Pressure on social media to take a more active role in combatting fraud is growing as a new report from The Payments Association (TPA) demands action.
The fintech industry has for some time been calling for social media platforms to accept their role in the rise of scams and do more to prevent them.
This is in part due to current regulations requiring payments providers to be solely liable for fraud reimbursements, which the industry sees as unfair due to the extent to which social media acts a source of scams.
In its new report, TPA has called on the government to impose tougher rules on social media platforms for hosting scam adverts.
Recent research commissioned by Revolut found that companies like Meta earn hundreds of millions from hosting scam adverts every year in the UK alone, suggesting that these platforms are incentivised to be lenient on certain types of fraudulent activity.
TPA has said the burden for combating scam ads is “not fairly shared”, pointing to a “fundamental imbalance at the heart of the fraud system”.

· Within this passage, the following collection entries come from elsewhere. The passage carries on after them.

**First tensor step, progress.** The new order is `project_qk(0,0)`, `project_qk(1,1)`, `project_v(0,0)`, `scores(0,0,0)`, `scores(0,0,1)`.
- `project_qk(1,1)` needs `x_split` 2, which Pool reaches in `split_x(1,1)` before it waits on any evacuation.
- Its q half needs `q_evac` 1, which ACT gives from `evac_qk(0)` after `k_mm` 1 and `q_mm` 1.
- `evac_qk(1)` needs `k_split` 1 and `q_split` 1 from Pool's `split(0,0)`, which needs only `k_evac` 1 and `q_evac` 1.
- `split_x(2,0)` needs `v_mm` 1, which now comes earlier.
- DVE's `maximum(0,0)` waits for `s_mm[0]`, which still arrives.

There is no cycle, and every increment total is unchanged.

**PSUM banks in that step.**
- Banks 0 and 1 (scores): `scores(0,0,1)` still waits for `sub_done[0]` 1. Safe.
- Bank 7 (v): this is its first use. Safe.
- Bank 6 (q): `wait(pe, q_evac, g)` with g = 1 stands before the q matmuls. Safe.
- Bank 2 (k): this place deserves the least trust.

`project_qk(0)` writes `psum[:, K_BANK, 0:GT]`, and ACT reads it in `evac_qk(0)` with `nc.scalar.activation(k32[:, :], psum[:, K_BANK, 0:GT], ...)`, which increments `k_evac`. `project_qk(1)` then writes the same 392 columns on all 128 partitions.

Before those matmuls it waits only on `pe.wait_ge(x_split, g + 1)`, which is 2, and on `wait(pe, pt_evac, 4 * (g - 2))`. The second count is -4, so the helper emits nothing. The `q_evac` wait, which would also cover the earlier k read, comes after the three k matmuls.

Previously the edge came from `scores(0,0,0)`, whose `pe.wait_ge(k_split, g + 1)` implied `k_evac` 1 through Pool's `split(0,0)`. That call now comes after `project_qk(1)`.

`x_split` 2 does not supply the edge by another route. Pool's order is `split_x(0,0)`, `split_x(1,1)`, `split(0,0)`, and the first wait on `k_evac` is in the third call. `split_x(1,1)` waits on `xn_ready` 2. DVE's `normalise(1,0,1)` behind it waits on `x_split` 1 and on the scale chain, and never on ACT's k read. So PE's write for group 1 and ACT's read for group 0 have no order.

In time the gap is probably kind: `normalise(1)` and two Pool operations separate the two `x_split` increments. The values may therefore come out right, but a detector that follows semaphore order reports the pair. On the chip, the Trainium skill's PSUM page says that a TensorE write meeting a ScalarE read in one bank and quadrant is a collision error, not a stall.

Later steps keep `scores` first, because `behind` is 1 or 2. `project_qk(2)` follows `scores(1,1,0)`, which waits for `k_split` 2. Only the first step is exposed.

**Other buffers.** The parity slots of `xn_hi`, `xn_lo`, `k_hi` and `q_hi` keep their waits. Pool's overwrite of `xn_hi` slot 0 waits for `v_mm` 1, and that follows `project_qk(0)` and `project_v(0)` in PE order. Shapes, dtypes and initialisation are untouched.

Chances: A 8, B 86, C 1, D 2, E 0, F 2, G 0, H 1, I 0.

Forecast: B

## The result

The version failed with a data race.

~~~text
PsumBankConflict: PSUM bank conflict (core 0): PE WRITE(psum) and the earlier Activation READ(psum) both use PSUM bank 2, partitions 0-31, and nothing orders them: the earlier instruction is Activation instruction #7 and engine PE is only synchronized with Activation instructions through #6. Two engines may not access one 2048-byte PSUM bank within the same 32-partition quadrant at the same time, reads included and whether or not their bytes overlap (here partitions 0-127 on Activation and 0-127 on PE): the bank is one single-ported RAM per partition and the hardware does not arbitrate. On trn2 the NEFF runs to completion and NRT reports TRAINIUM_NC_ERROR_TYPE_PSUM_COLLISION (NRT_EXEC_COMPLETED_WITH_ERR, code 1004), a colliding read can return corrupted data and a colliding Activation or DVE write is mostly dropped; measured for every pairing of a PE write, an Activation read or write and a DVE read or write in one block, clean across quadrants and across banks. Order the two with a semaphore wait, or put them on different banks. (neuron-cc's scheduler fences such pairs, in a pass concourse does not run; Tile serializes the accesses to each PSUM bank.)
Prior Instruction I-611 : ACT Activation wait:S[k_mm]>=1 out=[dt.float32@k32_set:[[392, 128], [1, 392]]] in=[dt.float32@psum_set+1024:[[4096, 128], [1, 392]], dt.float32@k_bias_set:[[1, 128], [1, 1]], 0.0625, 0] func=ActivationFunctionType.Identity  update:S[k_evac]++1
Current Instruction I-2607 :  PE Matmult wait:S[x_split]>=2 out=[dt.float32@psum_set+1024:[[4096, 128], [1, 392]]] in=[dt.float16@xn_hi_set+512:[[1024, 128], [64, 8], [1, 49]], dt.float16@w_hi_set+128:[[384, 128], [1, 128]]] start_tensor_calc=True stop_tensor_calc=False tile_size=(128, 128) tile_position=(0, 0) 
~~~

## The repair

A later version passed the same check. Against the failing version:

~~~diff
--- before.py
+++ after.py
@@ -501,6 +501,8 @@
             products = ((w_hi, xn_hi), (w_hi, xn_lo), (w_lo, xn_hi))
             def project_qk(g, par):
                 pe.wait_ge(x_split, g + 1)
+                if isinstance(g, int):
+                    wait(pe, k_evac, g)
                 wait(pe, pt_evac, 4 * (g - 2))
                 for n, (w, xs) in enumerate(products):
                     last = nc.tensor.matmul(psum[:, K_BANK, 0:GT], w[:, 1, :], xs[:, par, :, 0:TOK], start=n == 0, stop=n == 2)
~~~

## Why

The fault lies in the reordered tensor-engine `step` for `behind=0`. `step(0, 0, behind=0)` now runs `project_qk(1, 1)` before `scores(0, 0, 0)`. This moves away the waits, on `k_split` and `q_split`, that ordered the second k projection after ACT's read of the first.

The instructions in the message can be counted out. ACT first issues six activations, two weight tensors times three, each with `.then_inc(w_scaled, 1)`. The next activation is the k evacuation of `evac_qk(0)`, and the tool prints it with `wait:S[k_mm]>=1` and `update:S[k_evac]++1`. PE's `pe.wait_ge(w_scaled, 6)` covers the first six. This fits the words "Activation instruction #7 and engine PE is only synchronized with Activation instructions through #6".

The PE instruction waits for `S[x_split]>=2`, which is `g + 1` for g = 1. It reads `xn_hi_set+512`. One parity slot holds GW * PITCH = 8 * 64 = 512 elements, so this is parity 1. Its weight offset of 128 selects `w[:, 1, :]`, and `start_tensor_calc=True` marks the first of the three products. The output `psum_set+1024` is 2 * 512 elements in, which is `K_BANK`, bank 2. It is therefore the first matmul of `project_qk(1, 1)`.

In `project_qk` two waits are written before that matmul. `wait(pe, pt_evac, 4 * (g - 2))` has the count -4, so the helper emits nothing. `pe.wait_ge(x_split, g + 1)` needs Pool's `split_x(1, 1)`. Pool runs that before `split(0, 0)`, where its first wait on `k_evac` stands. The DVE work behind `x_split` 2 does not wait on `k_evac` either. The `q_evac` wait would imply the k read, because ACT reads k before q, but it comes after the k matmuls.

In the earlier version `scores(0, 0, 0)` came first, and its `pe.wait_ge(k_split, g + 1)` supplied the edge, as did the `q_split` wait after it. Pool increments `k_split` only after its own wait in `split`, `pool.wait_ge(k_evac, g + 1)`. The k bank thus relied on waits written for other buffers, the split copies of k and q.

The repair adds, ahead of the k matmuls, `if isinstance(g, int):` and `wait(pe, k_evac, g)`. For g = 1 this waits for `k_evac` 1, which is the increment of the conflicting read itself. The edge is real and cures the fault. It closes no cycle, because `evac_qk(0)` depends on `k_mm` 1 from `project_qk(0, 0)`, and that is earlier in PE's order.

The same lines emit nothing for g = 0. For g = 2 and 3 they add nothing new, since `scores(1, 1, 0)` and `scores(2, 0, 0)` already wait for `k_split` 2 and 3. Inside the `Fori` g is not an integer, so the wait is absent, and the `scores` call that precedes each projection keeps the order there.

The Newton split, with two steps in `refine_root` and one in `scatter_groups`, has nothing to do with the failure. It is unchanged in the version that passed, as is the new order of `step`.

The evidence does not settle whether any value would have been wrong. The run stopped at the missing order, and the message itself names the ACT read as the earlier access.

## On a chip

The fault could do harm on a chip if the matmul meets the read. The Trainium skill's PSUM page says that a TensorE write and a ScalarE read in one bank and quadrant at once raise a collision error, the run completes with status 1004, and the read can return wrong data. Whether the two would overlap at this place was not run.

According to the report, around two-thirds of cases of Authorised Push Payment (APP) fraud, the most common category, start in online platforms such as social media, marketplaces and messaging services.
TPA estimated that social media platforms generated £3.8bn in revenue from scam advertising across Europe in 2025.
It also warns that relying solely on payment providers is an inefficient system.
“By the time a transaction reaches the banking system, the scam has often been in motion for days or weeks, limiting the ability of payment providers to intervene effectively,” the report said.
It has called for enforceable standards for scam prevention to be placed on digital platforms, robust advertiser verification, defined timeframes for removing fraudulent content, mandatory cross-sector intelligence sharing and greater transparency and accountability in platform oversight.